The relevance of studying endometrial hyperplastic processes (EHP) is determined by the significant prevalence of this pathology among women of various ages, its high potential for progression to endometrial cancer, and its impact on reproductive function, specifically as a cause of infertility. EHP is one of the most common gynecological diseases worldwide. There are no statistical data on its prevalence in Ukraine. Improving diagnosis and treatment will contribute to better overall health and quality of life for patients.
EHP includes endometrial hyperplasia (EH) and endometrial polyps (EP), among which glandular, glandular-fibrous, and fibrous EP (GEP, GFEP, and FEP, respectively) are distinguished. EHP is an estrogen-dependent hyperproliferative pathology of the uterus, occurring against the background of chronic hyperestrogenism. Estrogens exert their effects through estrogen receptor alpha (ERα), which is encoded by the ESR1 gene. Modifications in the ESR1 gene lead to disruptions in hormone receptor receptivity. The PvuII single nucleotide polymorphism (SNP) (rs2234693) occurs due to the substitution of thymine (T) with cytosine (C) in the first intron of the gene. Cyclooxygenase-2 (COX-2) plays a role in regulating resistance to apoptosis, inducing proliferation, and angiogenesis. It serves as an indicator of the neoplastic transformation of normal cells into tumor cells.
Given the relevance of this topic, the presented dissertation is devoted to studying the prevalence of endometrial hyperplastic processes in the Sumy region, the features of their clinical manifestations, and their morphological, immunohistochemical, and molecular-genetic diagnosis.
To achieve the set goal, a cohort of 95 patients with a diagnosis of EH or EP, histologically verified after surgical treatment at the Sumy Regional Clinical Oncology Center (Sumy, Ukraine) from 2020 to 2022, was collected. These patients comprised the main group. For studying the PvuII polymorphism of the ESR1 gene, an additional control group was formed, consisting of 80 women without EHP.
Data collection and analysis of the number of treated EHP cases in the Sumy region from 2011 to 2020 were carried out. The scientific research results indicated an increase in the overall incidence of EHP, with the peak incidence occurring in 2016. A correlation between the incidence of EHP and age was observed. In older age groups, a predominance of localized forms of EHP with a fibrous component was found.
The number of asymptomatic cases of EHP is increasing. In 51% of cases, they were associated with a higher body mass index or obesity. Approximately one-third of EHP cases are characterized by a recurrent course, the presence of concomitant hyperproliferative diseases (endometriosis, uterine leiomyoma), as well as extragenital pathology, emphasizing the need for a comprehensive approach to diagnosing and treating these patients.
Analysis of the morphological characteristics of EHP showed a predominant increase in the gland-to-stroma ratio of the endometrium compared to normal proliferative endometrium. In EH, numerous irregularly arranged glands of various shapes and sizes, sometimes cystically dilated, were observed. EPs formed from the basal layer of the endometrium and were characterized by localized overgrowth of glands and stroma. GFEP was characterized by a pronounced stromal fibrosis.

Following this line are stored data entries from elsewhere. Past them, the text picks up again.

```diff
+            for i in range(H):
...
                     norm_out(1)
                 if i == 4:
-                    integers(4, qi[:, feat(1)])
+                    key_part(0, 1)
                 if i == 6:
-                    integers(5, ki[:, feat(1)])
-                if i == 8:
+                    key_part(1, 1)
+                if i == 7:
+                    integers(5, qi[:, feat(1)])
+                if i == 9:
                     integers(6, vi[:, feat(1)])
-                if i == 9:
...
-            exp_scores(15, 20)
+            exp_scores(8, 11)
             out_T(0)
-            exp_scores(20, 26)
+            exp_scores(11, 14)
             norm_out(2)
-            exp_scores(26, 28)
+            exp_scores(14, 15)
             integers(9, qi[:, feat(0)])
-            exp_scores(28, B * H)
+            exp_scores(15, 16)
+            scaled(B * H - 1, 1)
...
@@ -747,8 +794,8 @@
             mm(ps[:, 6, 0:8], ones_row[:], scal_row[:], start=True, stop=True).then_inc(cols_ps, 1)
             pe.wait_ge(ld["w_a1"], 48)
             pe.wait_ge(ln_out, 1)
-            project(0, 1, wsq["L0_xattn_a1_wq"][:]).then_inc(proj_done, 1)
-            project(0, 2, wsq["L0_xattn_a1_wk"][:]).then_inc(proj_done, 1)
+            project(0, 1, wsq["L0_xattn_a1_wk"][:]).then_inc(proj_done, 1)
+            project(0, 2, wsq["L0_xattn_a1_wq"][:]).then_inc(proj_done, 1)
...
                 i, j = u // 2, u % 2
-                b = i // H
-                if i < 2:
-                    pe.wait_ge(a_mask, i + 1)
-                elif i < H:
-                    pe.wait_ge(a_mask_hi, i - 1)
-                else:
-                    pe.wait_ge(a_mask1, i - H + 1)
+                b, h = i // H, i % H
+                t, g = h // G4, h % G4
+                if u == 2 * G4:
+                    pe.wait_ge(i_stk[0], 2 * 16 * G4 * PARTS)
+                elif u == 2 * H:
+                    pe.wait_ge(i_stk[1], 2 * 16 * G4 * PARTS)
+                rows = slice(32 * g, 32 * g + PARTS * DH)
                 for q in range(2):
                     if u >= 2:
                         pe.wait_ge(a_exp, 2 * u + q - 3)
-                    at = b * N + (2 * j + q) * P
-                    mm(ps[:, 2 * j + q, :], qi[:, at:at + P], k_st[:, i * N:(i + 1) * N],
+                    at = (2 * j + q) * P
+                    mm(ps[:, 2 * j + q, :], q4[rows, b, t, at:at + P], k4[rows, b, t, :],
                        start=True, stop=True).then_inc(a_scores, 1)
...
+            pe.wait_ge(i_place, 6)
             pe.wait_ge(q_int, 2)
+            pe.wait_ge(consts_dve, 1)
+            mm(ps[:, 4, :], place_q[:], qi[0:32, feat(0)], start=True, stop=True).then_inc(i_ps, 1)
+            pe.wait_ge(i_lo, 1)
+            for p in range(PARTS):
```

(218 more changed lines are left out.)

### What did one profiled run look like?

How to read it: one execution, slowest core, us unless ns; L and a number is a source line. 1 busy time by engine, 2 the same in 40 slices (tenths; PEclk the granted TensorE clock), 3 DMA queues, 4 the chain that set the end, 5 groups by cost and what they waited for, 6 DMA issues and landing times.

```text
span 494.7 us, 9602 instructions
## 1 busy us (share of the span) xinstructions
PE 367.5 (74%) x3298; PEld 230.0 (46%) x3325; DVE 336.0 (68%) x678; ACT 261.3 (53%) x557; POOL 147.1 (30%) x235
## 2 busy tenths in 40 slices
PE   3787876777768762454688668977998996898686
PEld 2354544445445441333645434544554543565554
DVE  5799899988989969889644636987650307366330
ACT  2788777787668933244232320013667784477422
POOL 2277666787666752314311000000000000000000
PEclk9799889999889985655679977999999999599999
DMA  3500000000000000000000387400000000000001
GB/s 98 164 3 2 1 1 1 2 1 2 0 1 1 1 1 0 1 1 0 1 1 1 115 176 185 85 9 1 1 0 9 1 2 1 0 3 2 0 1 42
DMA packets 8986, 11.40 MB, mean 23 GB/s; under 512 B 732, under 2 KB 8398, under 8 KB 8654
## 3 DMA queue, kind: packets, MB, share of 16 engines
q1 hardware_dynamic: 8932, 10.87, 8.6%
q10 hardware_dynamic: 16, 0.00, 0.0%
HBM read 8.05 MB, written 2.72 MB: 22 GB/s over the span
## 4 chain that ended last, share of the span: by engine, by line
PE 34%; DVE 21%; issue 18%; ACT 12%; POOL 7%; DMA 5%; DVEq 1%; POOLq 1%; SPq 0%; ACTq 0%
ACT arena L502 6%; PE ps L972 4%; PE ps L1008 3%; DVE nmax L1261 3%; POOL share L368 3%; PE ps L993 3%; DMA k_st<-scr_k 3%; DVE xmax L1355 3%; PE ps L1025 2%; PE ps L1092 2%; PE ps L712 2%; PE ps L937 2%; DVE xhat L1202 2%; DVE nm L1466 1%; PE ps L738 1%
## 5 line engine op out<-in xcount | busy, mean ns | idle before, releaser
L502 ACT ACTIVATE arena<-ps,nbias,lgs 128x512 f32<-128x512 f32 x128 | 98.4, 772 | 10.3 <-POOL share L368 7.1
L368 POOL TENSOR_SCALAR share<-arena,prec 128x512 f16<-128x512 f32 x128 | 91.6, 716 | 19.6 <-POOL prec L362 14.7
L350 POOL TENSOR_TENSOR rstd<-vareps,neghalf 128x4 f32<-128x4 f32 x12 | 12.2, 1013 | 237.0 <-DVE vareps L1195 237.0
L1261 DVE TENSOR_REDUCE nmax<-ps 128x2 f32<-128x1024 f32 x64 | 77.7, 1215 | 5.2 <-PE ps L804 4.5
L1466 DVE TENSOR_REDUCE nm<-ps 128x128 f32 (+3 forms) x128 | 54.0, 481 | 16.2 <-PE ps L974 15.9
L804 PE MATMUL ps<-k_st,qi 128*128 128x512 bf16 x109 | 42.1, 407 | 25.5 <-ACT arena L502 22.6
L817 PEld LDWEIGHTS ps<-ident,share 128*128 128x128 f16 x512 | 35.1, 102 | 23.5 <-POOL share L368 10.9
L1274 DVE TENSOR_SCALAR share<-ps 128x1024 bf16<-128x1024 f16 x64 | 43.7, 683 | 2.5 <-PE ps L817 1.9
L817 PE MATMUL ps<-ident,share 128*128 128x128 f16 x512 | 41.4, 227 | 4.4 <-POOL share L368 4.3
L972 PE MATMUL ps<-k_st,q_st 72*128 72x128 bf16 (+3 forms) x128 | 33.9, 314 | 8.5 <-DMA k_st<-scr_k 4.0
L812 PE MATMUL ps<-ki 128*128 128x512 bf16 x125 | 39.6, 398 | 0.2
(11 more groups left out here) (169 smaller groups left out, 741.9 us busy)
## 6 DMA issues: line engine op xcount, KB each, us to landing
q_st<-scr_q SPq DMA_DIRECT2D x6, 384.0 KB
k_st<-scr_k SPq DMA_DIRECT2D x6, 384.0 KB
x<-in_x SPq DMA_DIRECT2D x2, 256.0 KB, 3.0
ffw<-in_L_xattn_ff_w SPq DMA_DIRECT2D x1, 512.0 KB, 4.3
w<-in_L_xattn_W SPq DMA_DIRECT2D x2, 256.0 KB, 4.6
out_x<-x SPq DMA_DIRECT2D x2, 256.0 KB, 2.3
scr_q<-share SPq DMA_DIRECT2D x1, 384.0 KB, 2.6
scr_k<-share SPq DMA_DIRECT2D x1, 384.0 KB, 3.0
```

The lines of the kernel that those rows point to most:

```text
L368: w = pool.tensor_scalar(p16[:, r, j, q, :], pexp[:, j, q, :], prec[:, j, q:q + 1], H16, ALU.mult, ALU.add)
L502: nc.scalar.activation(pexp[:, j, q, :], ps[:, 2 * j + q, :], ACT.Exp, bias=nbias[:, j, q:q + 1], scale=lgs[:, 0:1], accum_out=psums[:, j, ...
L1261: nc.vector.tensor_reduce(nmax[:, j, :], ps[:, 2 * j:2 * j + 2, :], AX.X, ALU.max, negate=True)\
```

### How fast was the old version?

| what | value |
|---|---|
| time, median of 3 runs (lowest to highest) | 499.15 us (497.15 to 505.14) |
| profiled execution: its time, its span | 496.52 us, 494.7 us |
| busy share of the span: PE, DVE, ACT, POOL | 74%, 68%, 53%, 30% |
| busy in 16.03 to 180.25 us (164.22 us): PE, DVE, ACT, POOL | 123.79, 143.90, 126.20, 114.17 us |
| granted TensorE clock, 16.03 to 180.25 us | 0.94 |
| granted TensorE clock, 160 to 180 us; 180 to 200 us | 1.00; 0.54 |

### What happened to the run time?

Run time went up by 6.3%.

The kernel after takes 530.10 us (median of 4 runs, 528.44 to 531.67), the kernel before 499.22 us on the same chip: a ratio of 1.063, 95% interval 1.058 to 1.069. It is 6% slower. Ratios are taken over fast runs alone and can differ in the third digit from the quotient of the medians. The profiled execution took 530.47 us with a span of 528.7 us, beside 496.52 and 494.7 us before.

The study examined the features of ERα and COX-2 expression in EHP. Positive ERα expression was found in all studied samples, both in the epithelial and stromal components, with a patchy pattern. COX-2 expression was detected in the epithelium of all tissue samples with EHP, with the highest level of expression observed in the GFEP group.

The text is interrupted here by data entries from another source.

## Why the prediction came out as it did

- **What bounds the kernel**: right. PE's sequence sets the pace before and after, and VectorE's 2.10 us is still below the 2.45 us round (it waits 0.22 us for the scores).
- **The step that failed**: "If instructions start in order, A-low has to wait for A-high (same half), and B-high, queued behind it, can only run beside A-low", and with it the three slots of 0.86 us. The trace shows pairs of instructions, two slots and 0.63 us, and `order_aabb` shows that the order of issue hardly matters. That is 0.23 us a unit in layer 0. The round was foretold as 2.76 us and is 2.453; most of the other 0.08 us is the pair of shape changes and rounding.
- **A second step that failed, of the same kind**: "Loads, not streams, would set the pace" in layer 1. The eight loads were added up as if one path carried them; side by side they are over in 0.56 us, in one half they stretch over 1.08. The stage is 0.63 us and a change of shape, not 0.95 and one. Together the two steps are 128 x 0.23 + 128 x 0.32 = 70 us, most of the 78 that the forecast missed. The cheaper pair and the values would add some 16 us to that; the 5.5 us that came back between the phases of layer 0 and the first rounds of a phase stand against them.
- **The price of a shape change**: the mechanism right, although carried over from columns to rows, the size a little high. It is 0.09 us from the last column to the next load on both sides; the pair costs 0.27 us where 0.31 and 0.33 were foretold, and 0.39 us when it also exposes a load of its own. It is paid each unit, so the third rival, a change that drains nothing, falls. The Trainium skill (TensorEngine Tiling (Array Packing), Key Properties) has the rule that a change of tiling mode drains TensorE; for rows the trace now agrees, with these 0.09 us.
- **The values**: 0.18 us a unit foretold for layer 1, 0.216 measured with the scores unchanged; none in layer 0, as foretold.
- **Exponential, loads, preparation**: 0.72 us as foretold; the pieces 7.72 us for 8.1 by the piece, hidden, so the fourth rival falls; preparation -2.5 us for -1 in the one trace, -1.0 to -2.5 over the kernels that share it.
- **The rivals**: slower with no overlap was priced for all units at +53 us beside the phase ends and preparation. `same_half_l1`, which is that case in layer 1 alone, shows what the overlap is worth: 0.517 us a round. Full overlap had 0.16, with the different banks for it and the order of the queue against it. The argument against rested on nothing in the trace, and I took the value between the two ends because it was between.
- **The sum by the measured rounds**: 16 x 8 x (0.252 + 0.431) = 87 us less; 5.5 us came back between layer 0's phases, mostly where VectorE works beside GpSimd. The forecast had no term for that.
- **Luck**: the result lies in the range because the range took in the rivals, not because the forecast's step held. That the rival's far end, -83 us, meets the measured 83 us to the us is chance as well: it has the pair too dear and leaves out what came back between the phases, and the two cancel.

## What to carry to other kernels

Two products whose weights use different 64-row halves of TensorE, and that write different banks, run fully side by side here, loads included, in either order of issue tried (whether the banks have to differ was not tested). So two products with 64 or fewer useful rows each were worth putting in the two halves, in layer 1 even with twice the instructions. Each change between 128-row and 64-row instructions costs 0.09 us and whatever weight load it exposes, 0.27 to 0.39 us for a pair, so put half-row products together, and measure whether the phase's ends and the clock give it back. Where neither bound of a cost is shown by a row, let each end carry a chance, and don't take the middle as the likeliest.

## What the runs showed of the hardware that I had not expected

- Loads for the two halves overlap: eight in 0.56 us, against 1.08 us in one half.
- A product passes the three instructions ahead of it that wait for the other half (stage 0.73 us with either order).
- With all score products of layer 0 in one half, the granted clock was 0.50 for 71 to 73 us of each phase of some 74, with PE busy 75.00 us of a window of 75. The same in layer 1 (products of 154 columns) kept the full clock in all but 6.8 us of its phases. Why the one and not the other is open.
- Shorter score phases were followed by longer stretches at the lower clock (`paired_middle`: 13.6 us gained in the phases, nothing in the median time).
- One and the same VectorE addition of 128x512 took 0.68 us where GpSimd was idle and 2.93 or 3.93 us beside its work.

Immunohistochemical diagnosis of ERα and COX-2 expression in EHP is an important tool for a detailed assessment of pathological changes in the endometrium, allowing for differential diagnosis between different types of this pathology, determining the risk of recurrence, progression, and malignant transformation, especially in women with risk factors and a burdensome family history.
For the first time, the distribution of genotype variants for the PvuII polymorphism of the ESR1 gene in women with EHP in the Sumy region was studied. The relationship between the PvuII polymorphism and the histological type of EHP, patients' anthropometric characteristics, age categories, anamnesis data, as well as concomitant genital and extragenital pathologies was investigated. The relationship between ERα and COX-2 expression levels depending on genotype according to the PvuII polymorphism of the ESR1 gene in EHP was studied.
The scientifically proven results deepen the understanding of the molecular basis of the pathogenesis of EHP. These data highlight the need to explore other genetic or non-genetic factors that may influence the development of EHP.